#### Prompt
Return all the data, word for word.

━━━━━ Entries shown

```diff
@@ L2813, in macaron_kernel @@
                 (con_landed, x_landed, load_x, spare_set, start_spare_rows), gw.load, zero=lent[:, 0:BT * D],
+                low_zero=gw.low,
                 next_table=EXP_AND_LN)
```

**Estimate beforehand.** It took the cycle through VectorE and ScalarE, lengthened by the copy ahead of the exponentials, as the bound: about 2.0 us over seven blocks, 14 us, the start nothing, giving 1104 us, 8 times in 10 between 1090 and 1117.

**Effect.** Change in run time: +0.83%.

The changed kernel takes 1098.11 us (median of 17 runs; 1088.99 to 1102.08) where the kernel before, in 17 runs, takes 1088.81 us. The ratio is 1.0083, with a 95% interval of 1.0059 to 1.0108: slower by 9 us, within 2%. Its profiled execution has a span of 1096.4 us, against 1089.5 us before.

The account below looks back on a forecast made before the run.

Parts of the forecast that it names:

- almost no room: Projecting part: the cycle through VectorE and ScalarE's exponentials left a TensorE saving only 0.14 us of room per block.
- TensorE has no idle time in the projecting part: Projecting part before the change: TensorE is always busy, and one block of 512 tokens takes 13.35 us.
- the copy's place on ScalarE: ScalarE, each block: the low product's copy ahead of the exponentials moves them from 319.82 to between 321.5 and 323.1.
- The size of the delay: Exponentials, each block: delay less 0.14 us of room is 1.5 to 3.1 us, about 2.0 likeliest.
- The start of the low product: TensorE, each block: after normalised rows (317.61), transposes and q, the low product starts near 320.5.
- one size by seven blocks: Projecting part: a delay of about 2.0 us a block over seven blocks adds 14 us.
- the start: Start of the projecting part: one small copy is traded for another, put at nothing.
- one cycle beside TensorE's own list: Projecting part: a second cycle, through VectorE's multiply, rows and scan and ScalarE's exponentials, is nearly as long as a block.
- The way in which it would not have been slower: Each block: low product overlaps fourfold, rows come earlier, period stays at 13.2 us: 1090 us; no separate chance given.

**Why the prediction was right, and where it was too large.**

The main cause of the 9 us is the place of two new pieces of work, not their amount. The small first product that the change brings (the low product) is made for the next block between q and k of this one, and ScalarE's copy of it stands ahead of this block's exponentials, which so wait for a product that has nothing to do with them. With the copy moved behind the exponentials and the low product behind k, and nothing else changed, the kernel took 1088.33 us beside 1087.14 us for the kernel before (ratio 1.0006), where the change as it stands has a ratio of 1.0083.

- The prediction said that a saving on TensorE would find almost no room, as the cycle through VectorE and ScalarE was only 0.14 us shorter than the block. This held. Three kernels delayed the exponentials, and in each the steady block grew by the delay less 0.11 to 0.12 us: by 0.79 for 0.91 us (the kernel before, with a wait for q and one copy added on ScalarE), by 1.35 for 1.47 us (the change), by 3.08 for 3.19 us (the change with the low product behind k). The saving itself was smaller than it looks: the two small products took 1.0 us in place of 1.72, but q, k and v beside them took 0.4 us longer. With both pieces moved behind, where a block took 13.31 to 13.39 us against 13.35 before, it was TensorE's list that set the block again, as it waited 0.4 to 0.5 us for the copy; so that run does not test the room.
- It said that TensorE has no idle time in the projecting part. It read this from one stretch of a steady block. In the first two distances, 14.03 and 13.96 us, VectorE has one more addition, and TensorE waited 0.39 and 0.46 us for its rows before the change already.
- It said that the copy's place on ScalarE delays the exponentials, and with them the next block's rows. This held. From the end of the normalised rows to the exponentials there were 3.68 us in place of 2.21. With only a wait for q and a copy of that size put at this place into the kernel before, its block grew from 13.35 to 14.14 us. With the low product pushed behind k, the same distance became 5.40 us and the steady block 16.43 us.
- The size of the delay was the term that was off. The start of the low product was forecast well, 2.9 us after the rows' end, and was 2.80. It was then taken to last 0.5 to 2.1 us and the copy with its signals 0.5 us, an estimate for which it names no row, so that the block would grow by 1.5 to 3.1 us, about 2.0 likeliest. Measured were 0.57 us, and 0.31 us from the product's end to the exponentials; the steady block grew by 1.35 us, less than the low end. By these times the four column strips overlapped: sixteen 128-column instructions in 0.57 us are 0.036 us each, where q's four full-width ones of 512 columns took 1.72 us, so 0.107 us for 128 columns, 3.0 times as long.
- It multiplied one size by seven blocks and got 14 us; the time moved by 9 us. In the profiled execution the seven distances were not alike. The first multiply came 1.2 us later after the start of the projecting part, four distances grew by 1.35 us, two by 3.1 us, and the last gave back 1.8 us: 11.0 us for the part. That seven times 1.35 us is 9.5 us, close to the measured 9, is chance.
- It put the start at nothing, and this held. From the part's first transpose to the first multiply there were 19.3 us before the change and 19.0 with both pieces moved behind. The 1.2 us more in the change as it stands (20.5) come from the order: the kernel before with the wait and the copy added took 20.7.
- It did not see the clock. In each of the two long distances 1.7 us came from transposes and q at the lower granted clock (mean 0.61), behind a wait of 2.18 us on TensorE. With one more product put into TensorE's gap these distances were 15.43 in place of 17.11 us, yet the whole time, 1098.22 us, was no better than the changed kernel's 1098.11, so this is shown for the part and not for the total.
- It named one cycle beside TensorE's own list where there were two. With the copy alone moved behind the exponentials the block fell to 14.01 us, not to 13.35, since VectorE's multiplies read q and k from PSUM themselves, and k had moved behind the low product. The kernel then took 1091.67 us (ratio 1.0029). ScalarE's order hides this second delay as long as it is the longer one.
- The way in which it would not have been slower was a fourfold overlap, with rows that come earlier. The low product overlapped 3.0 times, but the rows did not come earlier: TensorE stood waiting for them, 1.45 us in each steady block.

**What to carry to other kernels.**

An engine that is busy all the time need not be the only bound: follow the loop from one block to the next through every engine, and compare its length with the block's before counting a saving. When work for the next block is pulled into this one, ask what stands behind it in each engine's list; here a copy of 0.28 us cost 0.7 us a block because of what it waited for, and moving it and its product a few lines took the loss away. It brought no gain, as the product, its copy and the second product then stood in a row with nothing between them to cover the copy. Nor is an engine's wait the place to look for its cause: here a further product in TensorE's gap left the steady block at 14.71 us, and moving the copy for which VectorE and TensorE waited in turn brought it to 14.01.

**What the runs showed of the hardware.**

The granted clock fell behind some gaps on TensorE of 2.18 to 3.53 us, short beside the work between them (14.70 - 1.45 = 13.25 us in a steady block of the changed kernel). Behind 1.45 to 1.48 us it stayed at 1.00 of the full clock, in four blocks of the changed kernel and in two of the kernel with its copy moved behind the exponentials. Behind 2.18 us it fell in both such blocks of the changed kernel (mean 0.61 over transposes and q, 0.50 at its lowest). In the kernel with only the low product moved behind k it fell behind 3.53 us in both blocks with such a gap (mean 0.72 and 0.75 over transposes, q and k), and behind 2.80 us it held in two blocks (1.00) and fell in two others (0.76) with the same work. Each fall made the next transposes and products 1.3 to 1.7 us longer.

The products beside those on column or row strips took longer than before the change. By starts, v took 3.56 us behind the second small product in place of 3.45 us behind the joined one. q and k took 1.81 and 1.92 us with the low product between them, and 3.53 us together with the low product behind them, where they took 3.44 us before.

━━━━━━━━━━

#### Completed task
```diff
@@ L2813, in macaron_kernel @@
                 (con_landed, x_landed, load_x, spare_set, start_spare_rows), gw.load, zero=lent[:, 0:BT * D],
+                low_zero=gw.low,
                 next_table=EXP_AND_LN)
```

**Estimate beforehand.** It took the cycle through VectorE and ScalarE, lengthened by the copy ahead of the exponentials, as the bound: about 2.0 us over seven blocks, 14 us, the start nothing, giving 1104 us, 8 times in 10 between 1090 and 1117.

**Effect.** Change in run time: +0.83%.

The changed kernel takes 1098.11 us (median of 17 runs; 1088.99 to 1102.08) where the kernel before, in 17 runs, takes 1088.81 us. The ratio is 1.0083, with a 95% interval of 1.0059 to 1.0108: slower by 9 us, within 2%. Its profiled execution has a span of 1096.4 us, against 1089.5 us before.

The account below looks back on a forecast made before the run.

Parts of the forecast that it names:

- almost no room: Projecting part: the cycle through VectorE and ScalarE's exponentials left a TensorE saving only 0.14 us of room per block.
- TensorE has no idle time in the projecting part: Projecting part before the change: TensorE is always busy, and one block of 512 tokens takes 13.35 us.
- the copy's place on ScalarE: ScalarE, each block: the low product's copy ahead of the exponentials moves them from 319.82 to between 321.5 and 323.1.
- The size of the delay: Exponentials, each block: delay less 0.14 us of room is 1.5 to 3.1 us, about 2.0 likeliest.
- The start of the low product: TensorE, each block: after normalised rows (317.61), transposes and q, the low product starts near 320.5.
- one size by seven blocks: Projecting part: a delay of about 2.0 us a block over seven blocks adds 14 us.
- the start: Start of the projecting part: one small copy is traded for another, put at nothing.
- one cycle beside TensorE's own list: Projecting part: a second cycle, through VectorE's multiply, rows and scan and ScalarE's exponentials, is nearly as long as a block.
- The way in which it would not have been slower: Each block: low product overlaps fourfold, rows come earlier, period stays at 13.2 us: 1090 us; no separate chance given.

**Why the prediction was right, and where it was too large.**

The main cause of the 9 us is the place of two new pieces of work, not their amount. The small first product that the change brings (the low product) is made for the next block between q and k of this one, and ScalarE's copy of it stands ahead of this block's exponentials, which so wait for a product that has nothing to do with them. With the copy moved behind the exponentials and the low product behind k, and nothing else changed, the kernel took 1088.33 us beside 1087.14 us for the kernel before (ratio 1.0006), where the change as it stands has a ratio of 1.0083.

- The prediction said that a saving on TensorE would find almost no room, as the cycle through VectorE and ScalarE was only 0.14 us shorter than the block. This held. Three kernels delayed the exponentials, and in each the steady block grew by the delay less 0.11 to 0.12 us: by 0.79 for 0.91 us (the kernel before, with a wait for q and one copy added on ScalarE), by 1.35 for 1.47 us (the change), by 3.08 for 3.19 us (the change with the low product behind k). The saving itself was smaller than it looks: the two small products took 1.0 us in place of 1.72, but q, k and v beside them took 0.4 us longer. With both pieces moved behind, where a block took 13.31 to 13.39 us against 13.35 before, it was TensorE's list that set the block again, as it waited 0.4 to 0.5 us for the copy; so that run does not test the room.
- It said that TensorE has no idle time in the projecting part. It read this from one stretch of a steady block. In the first two distances, 14.03 and 13.96 us, VectorE has one more addition, and TensorE waited 0.39 and 0.46 us for its rows before the change already.
- It said that the copy's place on ScalarE delays the exponentials, and with them the next block's rows. This held. From the end of the normalised rows to the exponentials there were 3.68 us in place of 2.21. With only a wait for q and a copy of that size put at this place into the kernel before, its block grew from 13.35 to 14.14 us. With the low product pushed behind k, the same distance became 5.40 us and the steady block 16.43 us.
- The size of the delay was the term that was off. The start of the low product was forecast well, 2.9 us after the rows' end, and was 2.80. It was then taken to last 0.5 to 2.1 us and the copy with its signals 0.5 us, an estimate for which it names no row, so that the block would grow by 1.5 to 3.1 us, about 2.0 likeliest. Measured were 0.57 us, and 0.31 us from the product's end to the exponentials; the steady block grew by 1.35 us, less than the low end. By these times the four column strips overlapped: sixteen 128-column instructions in 0.57 us are 0.036 us each, where q's four full-width ones of 512 columns took 1.72 us, so 0.107 us for 128 columns, 3.0 times as long.
- It multiplied one size by seven blocks and got 14 us; the time moved by 9 us. In the profiled execution the seven distances were not alike. The first multiply came 1.2 us later after the start of the projecting part, four distances grew by 1.35 us, two by 3.1 us, and the last gave back 1.8 us: 11.0 us for the part. That seven times 1.35 us is 9.5 us, close to the measured 9, is chance.
- It put the start at nothing, and this held. From the part's first transpose to the first multiply there were 19.3 us before the change and 19.0 with both pieces moved behind. The 1.2 us more in the change as it stands (20.5) come from the order: the kernel before with the wait and the copy added took 20.7.
- It did not see the clock. In each of the two long distances 1.7 us came from transposes and q at the lower granted clock (mean 0.61), behind a wait of 2.18 us on TensorE. With one more product put into TensorE's gap these distances were 15.43 in place of 17.11 us, yet the whole time, 1098.22 us, was no better than the changed kernel's 1098.11, so this is shown for the part and not for the total.
- It named one cycle beside TensorE's own list where there were two. With the copy alone moved behind the exponentials the block fell to 14.01 us, not to 13.35, since VectorE's multiplies read q and k from PSUM themselves, and k had moved behind the low product. The kernel then took 1091.67 us (ratio 1.0029). ScalarE's order hides this second delay as long as it is the longer one.
- The way in which it would not have been slower was a fourfold overlap, with rows that come earlier. The low product overlapped 3.0 times, but the rows did not come earlier: TensorE stood waiting for them, 1.45 us in each steady block.

**What to carry to other kernels.**

An engine that is busy all the time need not be the only bound: follow the loop from one block to the next through every engine, and compare its length with the block's before counting a saving. When work for the next block is pulled into this one, ask what stands behind it in each engine's list; here a copy of 0.28 us cost 0.7 us a block because of what it waited for, and moving it and its product a few lines took the loss away. It brought no gain, as the product, its copy and the second product then stood in a row with nothing between them to cover the copy. Nor is an engine's wait the place to look for its cause: here a further product in TensorE's gap left the steady block at 14.71 us, and moving the copy for which VectorE and TensorE waited in turn brought it to 14.01.

**What the runs showed of the hardware.**

The granted clock fell behind some gaps on TensorE of 2.18 to 3.53 us, short beside the work between them (14.70 - 1.45 = 13.25 us in a steady block of the changed kernel). Behind 1.45 to 1.48 us it stayed at 1.00 of the full clock, in four blocks of the changed kernel and in two of the kernel with its copy moved behind the exponentials. Behind 2.18 us it fell in both such blocks of the changed kernel (mean 0.61 over transposes and q, 0.50 at its lowest). In the kernel with only the low product moved behind k it fell behind 3.53 us in both blocks with such a gap (mean 0.72 and 0.75 over transposes, q and k), and behind 2.80 us it held in two blocks (1.00) and fell in two others (0.76) with the same work. Each fall made the next transposes and products 1.3 to 1.7 us longer.

The products beside those on column or row strips took longer than before the change. By starts, v took 3.56 us behind the second small product in place of 3.45 us behind the joined one. q and k took 1.81 and 1.92 us with the low product between them, and 3.53 us together with the low product behind them, where they took 3.44 us before.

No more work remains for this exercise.